Demonstrated by more than 10 successful mergers by Derik Fays firm 3F Management that has generated over 4 Billon dollars in exit value for merged companies and more $400M for Fays firm over the past 5 years.
The solution to the imbalance of large conglomerate domination is a merger of multiple smaller competent companies that at add synergistic value to each other that when combined exceed the large companies value and resources, or at a minimum make the merged companies enough of a perceived threat to be acquired by the conglomerate company
Simultaneously, by doing so the smaller now merged companies provide synergistic value to one another while also providing a shared value and exit multiple by combining both resources and combined EBITDA that demonstrates exciting exit multiples by doing so.

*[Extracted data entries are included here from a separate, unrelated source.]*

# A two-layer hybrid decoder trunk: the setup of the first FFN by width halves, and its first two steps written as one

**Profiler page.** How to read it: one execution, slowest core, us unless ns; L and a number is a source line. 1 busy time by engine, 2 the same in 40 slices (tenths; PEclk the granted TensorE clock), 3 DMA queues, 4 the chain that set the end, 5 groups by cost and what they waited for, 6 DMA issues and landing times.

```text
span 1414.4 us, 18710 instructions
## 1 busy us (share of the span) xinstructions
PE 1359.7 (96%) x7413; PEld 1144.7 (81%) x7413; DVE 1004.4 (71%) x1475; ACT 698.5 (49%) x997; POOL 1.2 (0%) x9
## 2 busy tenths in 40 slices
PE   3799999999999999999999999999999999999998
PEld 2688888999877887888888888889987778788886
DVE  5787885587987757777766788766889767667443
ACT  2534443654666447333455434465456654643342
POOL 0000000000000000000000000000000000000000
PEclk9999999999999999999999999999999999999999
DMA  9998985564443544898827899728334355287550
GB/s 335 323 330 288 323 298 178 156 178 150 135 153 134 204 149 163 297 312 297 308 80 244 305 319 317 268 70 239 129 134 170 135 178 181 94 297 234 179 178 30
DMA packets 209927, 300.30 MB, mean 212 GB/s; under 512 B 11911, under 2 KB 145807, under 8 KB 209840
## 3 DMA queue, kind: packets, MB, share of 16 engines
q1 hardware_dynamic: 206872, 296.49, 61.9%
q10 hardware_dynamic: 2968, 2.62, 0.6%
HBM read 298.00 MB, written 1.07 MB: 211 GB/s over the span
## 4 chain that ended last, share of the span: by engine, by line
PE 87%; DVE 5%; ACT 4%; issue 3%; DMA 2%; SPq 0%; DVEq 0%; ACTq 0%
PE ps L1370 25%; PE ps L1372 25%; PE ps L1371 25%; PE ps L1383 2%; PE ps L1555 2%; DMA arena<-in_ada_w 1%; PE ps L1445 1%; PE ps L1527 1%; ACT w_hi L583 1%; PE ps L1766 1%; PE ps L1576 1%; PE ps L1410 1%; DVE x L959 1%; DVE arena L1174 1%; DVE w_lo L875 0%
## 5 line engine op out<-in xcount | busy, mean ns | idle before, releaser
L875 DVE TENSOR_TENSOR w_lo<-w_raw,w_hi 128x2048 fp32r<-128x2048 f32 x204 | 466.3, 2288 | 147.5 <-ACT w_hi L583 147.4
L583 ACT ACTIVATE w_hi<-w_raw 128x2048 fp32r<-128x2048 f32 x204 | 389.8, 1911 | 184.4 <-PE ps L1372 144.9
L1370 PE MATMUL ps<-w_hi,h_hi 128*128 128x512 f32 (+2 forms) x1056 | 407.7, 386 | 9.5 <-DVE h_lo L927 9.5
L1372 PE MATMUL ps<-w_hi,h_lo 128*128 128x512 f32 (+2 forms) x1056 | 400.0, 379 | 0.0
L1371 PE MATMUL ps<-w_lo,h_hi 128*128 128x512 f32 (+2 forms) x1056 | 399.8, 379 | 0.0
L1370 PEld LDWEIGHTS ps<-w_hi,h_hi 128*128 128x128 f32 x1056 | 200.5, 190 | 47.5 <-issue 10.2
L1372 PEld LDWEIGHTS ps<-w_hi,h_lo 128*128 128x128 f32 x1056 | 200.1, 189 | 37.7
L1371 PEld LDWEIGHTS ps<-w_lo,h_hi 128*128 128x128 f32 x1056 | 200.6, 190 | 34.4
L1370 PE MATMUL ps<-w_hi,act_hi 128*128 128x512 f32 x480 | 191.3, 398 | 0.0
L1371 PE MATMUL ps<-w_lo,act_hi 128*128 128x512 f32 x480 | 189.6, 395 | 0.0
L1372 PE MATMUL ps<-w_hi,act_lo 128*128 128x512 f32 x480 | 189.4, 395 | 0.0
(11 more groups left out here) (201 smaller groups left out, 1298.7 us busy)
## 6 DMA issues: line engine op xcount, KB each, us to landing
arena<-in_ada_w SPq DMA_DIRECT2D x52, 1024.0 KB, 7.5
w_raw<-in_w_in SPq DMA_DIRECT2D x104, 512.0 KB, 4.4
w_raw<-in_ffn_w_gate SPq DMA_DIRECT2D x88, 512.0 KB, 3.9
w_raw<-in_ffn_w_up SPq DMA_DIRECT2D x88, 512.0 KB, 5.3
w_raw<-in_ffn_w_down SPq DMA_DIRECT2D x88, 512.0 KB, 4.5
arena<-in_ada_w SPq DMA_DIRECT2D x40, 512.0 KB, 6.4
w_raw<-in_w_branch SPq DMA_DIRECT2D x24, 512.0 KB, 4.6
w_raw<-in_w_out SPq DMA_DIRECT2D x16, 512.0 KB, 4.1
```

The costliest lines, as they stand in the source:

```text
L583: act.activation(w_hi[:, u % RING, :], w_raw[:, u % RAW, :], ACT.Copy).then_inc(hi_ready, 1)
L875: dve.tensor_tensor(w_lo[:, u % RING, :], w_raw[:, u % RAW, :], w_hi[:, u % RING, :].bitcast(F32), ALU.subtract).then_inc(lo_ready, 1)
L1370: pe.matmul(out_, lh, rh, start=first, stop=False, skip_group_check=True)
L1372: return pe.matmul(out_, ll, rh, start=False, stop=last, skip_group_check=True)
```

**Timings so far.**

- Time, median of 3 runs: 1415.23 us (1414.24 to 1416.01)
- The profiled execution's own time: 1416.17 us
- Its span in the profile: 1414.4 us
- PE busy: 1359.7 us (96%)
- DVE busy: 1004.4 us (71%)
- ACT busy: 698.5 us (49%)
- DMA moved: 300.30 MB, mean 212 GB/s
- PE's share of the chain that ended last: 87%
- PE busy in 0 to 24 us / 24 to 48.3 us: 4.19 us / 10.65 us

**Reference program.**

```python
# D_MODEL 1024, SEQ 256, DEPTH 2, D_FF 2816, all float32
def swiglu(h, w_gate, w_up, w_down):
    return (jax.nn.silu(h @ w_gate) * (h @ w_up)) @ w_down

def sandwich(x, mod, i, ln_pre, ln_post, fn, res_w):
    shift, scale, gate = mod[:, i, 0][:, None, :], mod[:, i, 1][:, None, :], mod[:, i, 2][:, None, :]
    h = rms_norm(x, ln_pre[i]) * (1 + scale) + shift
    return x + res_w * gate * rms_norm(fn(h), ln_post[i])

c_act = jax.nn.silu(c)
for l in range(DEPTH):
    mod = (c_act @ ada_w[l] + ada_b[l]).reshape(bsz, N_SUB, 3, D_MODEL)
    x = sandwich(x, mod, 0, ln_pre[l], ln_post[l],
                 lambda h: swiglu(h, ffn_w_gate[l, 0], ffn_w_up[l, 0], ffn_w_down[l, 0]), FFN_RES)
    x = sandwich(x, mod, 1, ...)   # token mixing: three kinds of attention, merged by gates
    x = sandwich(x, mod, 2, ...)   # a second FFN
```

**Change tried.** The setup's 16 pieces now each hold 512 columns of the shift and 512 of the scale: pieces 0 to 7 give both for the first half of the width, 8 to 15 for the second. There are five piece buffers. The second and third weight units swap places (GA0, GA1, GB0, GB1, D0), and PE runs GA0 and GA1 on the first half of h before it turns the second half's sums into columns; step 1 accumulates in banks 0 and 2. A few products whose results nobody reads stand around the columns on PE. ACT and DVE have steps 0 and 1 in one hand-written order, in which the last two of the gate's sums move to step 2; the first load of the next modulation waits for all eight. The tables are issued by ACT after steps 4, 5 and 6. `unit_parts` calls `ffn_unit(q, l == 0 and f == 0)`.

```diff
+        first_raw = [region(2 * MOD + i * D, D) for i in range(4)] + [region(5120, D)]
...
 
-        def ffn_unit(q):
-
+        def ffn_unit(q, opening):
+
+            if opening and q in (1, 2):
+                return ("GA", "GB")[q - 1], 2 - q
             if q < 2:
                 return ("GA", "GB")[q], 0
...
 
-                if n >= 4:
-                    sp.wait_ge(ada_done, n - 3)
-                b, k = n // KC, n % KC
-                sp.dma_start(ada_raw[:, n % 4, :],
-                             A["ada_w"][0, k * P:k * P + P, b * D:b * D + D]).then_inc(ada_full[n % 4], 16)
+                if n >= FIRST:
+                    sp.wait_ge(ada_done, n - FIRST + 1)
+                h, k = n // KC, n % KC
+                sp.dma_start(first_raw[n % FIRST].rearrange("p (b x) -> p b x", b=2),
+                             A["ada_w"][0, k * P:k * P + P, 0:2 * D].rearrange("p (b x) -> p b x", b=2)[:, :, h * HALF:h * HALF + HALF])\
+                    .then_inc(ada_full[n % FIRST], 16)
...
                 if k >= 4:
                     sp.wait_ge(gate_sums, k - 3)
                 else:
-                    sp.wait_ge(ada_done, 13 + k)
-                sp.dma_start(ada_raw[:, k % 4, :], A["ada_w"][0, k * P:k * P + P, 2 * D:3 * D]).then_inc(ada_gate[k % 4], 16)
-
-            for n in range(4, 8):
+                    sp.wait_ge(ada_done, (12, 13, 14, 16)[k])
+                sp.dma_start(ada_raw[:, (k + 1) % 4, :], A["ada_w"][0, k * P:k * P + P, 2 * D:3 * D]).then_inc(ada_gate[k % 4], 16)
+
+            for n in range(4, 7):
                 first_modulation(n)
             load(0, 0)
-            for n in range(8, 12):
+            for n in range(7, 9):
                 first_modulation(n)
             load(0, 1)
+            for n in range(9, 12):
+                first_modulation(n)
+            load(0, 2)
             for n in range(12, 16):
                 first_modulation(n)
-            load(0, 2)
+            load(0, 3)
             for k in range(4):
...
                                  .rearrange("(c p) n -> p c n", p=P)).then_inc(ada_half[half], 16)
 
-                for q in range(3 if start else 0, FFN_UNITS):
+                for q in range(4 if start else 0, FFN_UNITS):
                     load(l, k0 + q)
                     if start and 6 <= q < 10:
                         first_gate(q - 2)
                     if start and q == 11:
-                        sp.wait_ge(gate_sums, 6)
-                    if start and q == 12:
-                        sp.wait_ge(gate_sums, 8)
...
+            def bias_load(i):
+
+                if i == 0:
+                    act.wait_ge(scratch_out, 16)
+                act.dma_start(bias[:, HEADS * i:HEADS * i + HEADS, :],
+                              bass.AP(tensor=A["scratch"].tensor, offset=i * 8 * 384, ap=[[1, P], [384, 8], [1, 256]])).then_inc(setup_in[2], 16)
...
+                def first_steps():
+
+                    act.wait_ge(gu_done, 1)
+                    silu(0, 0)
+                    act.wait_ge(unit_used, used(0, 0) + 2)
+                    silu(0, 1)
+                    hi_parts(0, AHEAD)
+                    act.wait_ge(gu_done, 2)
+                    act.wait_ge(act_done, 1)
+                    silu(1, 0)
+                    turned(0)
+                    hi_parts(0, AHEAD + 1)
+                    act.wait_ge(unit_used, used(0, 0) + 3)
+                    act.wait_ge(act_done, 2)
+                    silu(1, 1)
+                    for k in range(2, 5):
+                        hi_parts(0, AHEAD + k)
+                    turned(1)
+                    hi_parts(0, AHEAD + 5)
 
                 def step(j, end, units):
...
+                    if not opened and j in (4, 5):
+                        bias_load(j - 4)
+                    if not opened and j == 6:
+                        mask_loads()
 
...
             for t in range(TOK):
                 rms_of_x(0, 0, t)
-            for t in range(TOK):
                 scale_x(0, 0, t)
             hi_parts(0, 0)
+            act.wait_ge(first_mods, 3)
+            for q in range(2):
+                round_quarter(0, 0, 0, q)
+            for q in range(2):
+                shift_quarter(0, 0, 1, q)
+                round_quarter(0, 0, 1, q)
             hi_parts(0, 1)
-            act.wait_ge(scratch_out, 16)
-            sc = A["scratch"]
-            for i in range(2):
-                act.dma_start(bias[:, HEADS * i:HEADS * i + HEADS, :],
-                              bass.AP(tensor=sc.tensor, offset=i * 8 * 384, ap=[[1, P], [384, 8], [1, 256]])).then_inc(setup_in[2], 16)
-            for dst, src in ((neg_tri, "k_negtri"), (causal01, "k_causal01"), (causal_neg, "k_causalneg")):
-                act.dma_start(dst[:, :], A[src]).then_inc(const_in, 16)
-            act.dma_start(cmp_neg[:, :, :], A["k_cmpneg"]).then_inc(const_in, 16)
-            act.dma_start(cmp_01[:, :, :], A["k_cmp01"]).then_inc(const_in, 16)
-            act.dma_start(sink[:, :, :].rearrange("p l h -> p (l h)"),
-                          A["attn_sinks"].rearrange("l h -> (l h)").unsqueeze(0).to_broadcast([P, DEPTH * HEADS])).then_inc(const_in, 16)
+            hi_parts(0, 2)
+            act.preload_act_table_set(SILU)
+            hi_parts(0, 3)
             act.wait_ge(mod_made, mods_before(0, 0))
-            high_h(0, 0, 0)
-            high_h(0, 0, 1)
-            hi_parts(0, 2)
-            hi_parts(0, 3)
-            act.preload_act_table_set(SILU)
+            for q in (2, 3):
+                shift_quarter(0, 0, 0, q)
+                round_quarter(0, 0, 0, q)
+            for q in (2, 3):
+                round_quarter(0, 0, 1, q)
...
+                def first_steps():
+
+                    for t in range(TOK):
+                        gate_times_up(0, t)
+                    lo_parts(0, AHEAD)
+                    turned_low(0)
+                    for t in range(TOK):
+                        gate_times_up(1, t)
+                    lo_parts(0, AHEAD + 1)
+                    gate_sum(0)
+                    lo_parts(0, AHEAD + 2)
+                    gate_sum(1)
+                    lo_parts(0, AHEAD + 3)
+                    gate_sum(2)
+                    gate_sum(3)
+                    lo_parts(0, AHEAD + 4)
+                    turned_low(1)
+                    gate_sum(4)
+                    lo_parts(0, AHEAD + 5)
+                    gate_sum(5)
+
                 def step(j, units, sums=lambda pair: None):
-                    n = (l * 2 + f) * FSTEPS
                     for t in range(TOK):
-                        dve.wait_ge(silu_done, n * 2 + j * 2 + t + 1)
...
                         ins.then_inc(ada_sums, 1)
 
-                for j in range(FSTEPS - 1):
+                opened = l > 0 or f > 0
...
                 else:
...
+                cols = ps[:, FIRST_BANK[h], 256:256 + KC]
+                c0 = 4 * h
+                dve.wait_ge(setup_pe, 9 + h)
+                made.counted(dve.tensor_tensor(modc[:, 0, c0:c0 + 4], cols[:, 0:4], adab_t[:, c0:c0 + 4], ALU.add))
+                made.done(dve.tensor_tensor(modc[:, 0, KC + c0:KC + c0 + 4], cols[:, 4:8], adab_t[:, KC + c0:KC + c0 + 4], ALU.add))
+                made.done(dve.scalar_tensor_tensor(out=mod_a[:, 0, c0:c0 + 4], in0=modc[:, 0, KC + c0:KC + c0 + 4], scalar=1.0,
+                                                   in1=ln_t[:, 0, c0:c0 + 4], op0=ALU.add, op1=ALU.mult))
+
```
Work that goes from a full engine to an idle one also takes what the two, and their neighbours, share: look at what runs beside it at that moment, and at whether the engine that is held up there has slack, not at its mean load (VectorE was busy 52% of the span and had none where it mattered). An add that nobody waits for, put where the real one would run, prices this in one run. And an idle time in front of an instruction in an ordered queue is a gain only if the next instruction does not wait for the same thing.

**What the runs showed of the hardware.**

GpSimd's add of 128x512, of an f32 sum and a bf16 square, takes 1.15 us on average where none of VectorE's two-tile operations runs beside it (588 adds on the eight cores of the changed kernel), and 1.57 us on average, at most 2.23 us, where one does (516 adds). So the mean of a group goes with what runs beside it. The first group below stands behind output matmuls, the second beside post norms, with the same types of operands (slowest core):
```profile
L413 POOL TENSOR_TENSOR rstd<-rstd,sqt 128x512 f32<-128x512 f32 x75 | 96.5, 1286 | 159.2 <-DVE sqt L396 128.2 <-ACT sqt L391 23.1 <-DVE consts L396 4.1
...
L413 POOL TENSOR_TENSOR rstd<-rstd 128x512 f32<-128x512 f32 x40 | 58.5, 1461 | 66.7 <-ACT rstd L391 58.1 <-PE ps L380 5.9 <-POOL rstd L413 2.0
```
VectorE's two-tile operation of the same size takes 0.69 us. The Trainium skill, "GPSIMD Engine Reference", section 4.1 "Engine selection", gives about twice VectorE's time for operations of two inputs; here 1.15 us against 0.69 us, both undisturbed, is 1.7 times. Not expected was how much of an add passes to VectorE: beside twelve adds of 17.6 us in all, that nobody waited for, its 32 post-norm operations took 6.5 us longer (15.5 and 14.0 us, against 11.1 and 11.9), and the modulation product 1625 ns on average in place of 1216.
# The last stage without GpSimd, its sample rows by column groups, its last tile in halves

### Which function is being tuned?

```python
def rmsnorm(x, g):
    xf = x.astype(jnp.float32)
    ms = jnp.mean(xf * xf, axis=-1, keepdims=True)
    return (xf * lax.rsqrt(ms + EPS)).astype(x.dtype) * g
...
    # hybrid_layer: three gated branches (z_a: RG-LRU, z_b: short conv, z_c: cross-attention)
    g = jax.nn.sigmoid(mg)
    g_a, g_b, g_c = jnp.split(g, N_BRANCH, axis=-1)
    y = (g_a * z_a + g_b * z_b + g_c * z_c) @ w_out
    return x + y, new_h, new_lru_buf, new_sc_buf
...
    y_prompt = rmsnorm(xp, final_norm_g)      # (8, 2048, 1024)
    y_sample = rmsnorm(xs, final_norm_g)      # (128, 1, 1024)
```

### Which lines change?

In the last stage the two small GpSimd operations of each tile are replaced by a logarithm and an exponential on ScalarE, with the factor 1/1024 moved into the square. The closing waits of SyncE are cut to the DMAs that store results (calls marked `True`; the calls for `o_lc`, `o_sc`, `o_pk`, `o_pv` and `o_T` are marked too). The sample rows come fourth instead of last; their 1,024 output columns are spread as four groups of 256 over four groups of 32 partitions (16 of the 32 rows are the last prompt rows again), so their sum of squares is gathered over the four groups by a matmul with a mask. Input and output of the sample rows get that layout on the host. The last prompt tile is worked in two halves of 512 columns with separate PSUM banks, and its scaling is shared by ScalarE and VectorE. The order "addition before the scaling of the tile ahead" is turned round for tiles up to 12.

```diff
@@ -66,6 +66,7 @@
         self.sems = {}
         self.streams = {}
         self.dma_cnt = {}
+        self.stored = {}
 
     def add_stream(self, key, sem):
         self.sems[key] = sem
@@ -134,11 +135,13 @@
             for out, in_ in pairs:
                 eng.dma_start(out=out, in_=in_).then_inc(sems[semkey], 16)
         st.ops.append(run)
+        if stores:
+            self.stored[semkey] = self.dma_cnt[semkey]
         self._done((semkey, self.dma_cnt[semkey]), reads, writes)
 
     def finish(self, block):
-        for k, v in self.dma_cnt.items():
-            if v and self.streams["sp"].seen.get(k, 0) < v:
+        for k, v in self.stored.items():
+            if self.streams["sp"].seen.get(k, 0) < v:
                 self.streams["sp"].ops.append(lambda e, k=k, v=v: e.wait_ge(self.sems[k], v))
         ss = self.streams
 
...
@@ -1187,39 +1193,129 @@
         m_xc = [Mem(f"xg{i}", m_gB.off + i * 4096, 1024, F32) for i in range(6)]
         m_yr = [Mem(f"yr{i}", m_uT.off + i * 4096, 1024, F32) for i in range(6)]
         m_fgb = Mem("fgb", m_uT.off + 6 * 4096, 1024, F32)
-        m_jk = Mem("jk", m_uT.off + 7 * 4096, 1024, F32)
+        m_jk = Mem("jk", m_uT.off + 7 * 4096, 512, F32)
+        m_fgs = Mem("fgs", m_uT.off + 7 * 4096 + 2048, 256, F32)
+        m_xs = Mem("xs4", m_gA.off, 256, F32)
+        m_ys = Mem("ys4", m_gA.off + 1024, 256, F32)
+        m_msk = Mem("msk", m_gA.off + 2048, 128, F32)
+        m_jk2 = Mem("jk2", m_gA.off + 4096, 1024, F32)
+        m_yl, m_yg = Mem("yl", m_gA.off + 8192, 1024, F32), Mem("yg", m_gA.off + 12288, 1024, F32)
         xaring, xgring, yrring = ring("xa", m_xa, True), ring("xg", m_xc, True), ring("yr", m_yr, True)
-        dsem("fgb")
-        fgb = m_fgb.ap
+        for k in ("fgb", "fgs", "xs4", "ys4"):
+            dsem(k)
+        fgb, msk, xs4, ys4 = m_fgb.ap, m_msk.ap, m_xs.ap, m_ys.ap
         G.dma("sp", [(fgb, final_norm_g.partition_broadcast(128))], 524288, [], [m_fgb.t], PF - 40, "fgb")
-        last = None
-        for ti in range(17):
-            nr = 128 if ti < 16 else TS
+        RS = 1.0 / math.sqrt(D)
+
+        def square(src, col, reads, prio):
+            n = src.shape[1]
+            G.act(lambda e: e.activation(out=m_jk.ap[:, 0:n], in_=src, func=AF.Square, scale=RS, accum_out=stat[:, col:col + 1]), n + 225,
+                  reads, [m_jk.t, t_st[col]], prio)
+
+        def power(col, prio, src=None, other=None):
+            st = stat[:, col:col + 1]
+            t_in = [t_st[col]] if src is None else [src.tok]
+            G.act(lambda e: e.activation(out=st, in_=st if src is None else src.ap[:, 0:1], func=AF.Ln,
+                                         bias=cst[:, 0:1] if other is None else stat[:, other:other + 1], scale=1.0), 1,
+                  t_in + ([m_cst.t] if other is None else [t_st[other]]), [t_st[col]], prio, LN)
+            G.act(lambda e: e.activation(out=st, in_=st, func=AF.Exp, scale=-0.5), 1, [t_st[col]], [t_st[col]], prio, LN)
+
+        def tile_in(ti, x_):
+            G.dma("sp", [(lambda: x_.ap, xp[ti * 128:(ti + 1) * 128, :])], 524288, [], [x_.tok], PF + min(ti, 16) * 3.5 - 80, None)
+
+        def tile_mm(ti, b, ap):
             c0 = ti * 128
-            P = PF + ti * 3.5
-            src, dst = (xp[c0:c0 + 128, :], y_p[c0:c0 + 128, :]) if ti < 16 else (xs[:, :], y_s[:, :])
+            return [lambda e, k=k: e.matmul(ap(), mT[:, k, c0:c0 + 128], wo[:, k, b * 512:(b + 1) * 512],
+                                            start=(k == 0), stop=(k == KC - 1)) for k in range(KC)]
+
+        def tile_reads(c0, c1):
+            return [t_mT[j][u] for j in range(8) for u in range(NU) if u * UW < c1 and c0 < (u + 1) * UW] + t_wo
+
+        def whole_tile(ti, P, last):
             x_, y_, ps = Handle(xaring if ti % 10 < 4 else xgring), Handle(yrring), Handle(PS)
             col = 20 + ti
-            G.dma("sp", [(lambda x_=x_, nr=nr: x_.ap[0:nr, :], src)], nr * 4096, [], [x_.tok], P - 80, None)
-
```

There are inherit challenges that exist and does require a balance from the umbrellas company management side top down that understands the requirements and delicate balance between whole ownership at the individual company level versus the umbrella EBITDA owned level that is based on pro rata ownership at exit.
The sole purpose of the “umbrella / or holding company” is to serve as a consolidated company that represents the combined revenues, resources, and more importantly, newly established buying power and market consolidations of the smaller merged companies. These represent the two major advantages that the large conglomerates have over the competition.
1.Buying power
2.Consolidation and control of markets which lead to further buying power , reduced costs, and increased profits.
Structure:
1.Multiple smaller companies merge into one Umbrella or holding company
2.All entities retain 100% ownership of there company
3.All companies have their resources and best practices making all companies involved stronger
4.Umbrellas company represents all actions as a now consolidated large company
5.At the Umbrella level pro rata ownership is determined by pro rata EBITDA, Q of E.
6.5a. If company 1 EBITDA verified by QofE represents 40% of the overall EBITDA, at exit that company will realize 40% of the exit value.
7.Umbrella company takes equity in each of the merged companies in exchange for constructing the merger and managing the overarching company day to day.
8.Umbrella company is comprised of C suit team from 3F Management and advisory board comprised of additional board members from the individual merged companies.
Each industry has a “giant”. Conversely each industry has countless sub sectors that has very successful and competent companies that in of themselves could never compete with the industry giant BUT when consolidated, strategically, can begin to take market share from that giant.
The result is inevitably, which is also the main purpose of the structure a meaningful buyout from said “giant”. The value for the merger for the smaller companies is an exit multiple far greater than could ever be achieved individually due to the enhanced EBITDA, combined market share, and perceived “threat” to the market giant.